Nora M. Rosengarten (C’14) is a doctoral student at Harvard University, where she is specializing in the history of prints and printmaking. Prior to beginning studies at Harvard, Nora graduated with her MA from the Williams College Graduate Program in the History of Art in 2019 and worked as a Curatorial Assistant at the Clark Art Institute from 2019-2020. Andrew Toporoff (C’14) is graduating from Columbia Law School in April and taking the New York bar exam in July.
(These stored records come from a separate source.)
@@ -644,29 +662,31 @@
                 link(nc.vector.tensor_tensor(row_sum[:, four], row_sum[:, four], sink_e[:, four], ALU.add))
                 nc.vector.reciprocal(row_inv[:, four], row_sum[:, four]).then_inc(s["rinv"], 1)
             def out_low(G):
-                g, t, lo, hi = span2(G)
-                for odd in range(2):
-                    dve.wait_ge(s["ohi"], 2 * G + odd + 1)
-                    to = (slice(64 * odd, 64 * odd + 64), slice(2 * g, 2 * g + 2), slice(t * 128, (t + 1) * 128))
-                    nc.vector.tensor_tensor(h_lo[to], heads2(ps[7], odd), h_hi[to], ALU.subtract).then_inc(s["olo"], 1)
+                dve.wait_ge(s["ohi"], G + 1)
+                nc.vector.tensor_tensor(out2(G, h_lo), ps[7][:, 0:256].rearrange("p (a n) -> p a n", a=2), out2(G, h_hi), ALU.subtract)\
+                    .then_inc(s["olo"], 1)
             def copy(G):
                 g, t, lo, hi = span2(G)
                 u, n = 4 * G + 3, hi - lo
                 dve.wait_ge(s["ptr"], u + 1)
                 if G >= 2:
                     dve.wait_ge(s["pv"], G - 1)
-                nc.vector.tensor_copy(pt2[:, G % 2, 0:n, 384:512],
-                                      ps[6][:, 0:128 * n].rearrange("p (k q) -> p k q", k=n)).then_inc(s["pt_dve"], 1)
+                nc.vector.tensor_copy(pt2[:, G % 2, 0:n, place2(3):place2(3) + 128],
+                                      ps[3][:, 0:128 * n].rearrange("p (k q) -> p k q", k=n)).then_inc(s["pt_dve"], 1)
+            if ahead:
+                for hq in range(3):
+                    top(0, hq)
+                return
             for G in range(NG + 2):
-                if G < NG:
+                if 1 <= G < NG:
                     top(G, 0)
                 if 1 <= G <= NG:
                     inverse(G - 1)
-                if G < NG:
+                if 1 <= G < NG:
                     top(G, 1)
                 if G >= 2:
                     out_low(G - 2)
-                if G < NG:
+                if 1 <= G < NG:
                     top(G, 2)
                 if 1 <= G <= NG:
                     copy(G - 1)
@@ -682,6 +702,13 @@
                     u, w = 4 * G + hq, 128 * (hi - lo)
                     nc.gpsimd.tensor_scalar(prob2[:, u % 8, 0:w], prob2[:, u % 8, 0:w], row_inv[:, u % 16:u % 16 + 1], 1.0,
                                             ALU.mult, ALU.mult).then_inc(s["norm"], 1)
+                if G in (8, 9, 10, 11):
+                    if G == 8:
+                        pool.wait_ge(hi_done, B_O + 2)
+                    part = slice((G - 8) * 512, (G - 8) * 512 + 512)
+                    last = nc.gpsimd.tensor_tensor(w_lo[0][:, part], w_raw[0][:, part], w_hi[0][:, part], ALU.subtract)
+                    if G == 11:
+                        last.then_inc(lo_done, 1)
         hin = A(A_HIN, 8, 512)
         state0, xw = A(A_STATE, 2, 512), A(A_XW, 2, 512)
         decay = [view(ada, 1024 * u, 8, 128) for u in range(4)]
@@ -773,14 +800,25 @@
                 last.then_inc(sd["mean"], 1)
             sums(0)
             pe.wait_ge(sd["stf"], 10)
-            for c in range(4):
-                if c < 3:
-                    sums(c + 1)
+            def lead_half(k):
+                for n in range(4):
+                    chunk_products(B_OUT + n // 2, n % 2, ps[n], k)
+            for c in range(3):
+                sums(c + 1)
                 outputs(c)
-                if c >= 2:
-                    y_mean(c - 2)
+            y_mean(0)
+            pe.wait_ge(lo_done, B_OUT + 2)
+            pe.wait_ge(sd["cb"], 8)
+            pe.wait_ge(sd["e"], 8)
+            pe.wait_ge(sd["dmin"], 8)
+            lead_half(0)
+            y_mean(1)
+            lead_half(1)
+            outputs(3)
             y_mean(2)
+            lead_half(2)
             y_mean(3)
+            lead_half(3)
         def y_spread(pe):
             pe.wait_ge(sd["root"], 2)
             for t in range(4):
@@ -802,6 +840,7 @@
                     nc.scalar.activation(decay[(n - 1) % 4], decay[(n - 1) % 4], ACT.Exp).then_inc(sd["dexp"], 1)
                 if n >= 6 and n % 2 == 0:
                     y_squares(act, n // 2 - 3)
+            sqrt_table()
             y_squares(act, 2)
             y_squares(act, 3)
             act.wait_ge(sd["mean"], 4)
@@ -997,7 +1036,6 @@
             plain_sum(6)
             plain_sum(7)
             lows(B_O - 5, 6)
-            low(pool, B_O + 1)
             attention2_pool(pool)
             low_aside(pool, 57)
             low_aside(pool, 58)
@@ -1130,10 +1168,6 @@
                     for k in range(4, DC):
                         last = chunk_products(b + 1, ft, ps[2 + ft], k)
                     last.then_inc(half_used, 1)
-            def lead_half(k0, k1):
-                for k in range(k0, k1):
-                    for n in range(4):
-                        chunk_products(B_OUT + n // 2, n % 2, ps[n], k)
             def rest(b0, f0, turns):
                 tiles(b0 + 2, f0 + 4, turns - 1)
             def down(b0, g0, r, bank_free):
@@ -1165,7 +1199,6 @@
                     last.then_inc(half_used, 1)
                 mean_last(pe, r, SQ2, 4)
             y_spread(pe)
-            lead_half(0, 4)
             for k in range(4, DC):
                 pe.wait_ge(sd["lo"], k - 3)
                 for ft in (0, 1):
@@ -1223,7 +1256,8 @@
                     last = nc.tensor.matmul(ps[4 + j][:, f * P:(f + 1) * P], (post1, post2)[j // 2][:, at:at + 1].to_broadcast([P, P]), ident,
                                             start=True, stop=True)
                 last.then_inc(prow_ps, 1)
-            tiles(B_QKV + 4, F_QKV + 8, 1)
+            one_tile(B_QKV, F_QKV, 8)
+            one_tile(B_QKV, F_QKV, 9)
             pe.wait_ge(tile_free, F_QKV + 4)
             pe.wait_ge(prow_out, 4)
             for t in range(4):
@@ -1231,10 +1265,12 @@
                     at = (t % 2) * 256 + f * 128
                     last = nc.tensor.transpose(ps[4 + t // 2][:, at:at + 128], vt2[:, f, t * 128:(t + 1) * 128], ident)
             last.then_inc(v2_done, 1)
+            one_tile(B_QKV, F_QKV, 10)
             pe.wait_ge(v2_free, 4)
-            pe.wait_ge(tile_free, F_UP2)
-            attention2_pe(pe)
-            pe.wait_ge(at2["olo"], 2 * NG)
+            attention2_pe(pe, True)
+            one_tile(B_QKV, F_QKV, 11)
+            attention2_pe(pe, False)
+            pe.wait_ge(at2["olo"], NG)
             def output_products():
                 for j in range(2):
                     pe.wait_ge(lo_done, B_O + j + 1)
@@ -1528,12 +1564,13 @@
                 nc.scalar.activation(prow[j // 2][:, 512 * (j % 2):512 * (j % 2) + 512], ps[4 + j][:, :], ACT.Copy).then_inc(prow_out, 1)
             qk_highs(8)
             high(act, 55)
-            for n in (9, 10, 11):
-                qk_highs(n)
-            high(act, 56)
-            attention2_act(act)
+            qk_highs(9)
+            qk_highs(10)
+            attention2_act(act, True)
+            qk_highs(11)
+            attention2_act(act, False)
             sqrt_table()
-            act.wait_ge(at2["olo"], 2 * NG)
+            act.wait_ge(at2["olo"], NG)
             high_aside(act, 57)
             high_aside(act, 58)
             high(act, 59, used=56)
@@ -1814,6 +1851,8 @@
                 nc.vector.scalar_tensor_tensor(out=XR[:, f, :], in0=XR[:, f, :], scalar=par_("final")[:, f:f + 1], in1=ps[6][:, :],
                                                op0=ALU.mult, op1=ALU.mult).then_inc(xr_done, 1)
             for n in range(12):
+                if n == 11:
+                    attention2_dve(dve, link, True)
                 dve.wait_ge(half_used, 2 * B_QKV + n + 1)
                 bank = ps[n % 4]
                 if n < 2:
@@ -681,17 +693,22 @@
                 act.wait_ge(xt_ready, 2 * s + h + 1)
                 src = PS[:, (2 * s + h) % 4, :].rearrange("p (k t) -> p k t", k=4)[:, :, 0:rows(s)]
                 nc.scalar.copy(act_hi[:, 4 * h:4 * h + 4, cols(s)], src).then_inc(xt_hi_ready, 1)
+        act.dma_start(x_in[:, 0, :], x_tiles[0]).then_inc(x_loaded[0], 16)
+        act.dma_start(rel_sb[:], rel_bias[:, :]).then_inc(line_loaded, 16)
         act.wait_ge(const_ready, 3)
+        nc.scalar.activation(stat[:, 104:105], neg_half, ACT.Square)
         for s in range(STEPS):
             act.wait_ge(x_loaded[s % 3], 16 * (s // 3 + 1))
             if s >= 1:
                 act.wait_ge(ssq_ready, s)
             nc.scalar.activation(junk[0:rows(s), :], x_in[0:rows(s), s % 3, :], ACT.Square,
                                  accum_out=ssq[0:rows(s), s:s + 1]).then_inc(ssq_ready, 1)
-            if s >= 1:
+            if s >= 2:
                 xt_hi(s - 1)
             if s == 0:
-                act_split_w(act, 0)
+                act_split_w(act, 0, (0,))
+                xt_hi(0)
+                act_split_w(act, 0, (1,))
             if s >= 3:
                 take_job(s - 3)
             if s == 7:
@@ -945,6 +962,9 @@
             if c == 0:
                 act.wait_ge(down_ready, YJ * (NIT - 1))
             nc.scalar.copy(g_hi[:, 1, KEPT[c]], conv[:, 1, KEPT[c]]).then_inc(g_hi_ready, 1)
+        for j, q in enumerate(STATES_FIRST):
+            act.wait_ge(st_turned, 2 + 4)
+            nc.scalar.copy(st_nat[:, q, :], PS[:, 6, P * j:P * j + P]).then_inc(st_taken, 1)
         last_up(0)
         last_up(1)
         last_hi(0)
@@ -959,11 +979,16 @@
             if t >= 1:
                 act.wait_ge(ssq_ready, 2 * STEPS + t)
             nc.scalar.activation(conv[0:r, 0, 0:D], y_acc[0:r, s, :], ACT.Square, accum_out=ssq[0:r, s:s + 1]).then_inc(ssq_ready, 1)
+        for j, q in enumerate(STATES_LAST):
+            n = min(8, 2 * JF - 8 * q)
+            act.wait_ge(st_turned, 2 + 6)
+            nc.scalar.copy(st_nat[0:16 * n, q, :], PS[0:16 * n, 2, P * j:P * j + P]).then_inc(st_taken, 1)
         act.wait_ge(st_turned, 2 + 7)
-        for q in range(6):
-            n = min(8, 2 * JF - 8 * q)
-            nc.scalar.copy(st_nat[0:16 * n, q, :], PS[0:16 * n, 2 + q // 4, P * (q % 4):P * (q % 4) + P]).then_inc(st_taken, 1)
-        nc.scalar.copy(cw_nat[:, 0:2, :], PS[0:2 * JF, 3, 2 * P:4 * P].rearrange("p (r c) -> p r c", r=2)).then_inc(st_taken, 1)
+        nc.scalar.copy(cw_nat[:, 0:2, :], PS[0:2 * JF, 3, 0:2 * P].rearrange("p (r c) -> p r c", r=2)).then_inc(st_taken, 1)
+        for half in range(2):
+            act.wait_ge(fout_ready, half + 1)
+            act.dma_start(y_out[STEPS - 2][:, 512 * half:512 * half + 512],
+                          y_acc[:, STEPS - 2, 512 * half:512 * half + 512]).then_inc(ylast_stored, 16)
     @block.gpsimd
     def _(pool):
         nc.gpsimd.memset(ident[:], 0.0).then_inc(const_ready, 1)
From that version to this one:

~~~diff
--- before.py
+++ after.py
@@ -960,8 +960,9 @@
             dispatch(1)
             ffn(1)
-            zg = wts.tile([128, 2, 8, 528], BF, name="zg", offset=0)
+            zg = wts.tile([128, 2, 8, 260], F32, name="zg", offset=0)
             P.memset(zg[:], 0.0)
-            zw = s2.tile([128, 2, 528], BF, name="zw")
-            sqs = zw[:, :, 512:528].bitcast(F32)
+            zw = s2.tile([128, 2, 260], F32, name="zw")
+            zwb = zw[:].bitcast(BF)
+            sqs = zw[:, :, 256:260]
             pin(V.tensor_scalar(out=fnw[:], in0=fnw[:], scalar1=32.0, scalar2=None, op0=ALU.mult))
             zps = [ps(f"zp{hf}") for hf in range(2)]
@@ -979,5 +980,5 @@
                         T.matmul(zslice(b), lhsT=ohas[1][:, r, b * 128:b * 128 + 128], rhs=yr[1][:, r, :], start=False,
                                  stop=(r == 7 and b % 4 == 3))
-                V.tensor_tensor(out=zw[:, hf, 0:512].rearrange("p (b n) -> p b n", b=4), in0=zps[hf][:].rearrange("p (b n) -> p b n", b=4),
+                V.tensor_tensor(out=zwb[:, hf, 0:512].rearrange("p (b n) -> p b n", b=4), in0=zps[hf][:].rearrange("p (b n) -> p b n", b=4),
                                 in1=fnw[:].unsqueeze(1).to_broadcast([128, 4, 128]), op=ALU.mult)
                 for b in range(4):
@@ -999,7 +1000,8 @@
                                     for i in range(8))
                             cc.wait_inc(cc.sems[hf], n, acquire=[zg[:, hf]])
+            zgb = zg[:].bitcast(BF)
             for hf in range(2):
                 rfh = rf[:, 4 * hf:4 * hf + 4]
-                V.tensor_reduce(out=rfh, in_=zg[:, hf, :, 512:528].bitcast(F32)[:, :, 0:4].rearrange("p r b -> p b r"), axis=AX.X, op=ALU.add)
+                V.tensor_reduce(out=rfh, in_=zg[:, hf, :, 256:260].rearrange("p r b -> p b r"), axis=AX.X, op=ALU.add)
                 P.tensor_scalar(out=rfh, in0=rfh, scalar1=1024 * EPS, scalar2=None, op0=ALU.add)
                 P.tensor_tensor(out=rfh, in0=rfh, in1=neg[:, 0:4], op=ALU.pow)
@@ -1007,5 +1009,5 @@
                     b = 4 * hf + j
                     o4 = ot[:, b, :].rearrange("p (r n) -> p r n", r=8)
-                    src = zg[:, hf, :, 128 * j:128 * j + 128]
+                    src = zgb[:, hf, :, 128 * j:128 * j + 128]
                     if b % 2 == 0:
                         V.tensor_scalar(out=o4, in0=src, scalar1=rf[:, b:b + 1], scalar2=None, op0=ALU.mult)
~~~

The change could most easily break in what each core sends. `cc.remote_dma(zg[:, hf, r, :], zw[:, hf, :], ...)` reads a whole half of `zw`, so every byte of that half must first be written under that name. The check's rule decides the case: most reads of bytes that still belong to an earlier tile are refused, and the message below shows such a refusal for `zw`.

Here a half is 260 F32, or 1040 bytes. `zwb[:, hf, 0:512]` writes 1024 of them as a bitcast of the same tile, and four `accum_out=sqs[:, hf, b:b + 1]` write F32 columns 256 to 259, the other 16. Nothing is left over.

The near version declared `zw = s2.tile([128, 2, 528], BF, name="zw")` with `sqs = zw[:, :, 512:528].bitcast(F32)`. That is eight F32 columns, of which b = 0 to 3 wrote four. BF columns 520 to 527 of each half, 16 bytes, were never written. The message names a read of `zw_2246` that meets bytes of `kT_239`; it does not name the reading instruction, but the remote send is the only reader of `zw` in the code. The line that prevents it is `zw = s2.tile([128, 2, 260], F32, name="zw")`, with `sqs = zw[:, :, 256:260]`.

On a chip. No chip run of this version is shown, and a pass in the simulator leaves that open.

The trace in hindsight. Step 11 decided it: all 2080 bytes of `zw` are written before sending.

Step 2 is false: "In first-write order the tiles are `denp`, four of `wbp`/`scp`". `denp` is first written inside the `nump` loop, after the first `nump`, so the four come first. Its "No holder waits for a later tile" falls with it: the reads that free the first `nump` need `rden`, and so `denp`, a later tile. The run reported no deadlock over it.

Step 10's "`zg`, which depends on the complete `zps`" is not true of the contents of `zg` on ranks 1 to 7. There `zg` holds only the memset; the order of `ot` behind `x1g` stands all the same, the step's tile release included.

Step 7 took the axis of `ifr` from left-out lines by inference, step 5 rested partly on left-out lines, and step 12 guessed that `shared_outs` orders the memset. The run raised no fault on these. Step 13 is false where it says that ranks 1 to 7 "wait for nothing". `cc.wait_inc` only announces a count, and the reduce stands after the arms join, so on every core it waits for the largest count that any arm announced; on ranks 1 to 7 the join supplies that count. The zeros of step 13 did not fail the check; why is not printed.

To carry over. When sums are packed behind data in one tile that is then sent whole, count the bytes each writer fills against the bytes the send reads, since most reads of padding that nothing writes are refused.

He is pursuing a trusts and estates practice, and is excited to create opportunities for artists, collectors, and arts institutions. During law school, Andrew worked closely with one of the major treaties for cultural property protection, the 1995 UNIDROIT Convention, and with Volunteer Lawyers for the Arts New York. Francesca Pazniokas (C’11) is a playwright and filmmaker based in Brooklyn. Her work has recently been produced or screened in New York, London, Melbourne, Toronto, Buenos Aires, Belfast and Brussels. She’s currently a commissioned playwright with Tony Award-nominated company Clubbed Thumb and a member of The Field’s Artist Council. Galina Olmsted (C’10) is the assistant curator of European and American art at the Eskenazi Museum of Art, Indiana University, where she oversees a collection of over 1400 paintings and sculptures made between 1100 and 1989. Her most recent exhibition, The Art of the Character: Highlights from the Glenn Close Costume Collection, opens May 2021 and is accompanied by a catalogue published by Scala Arts Publishers.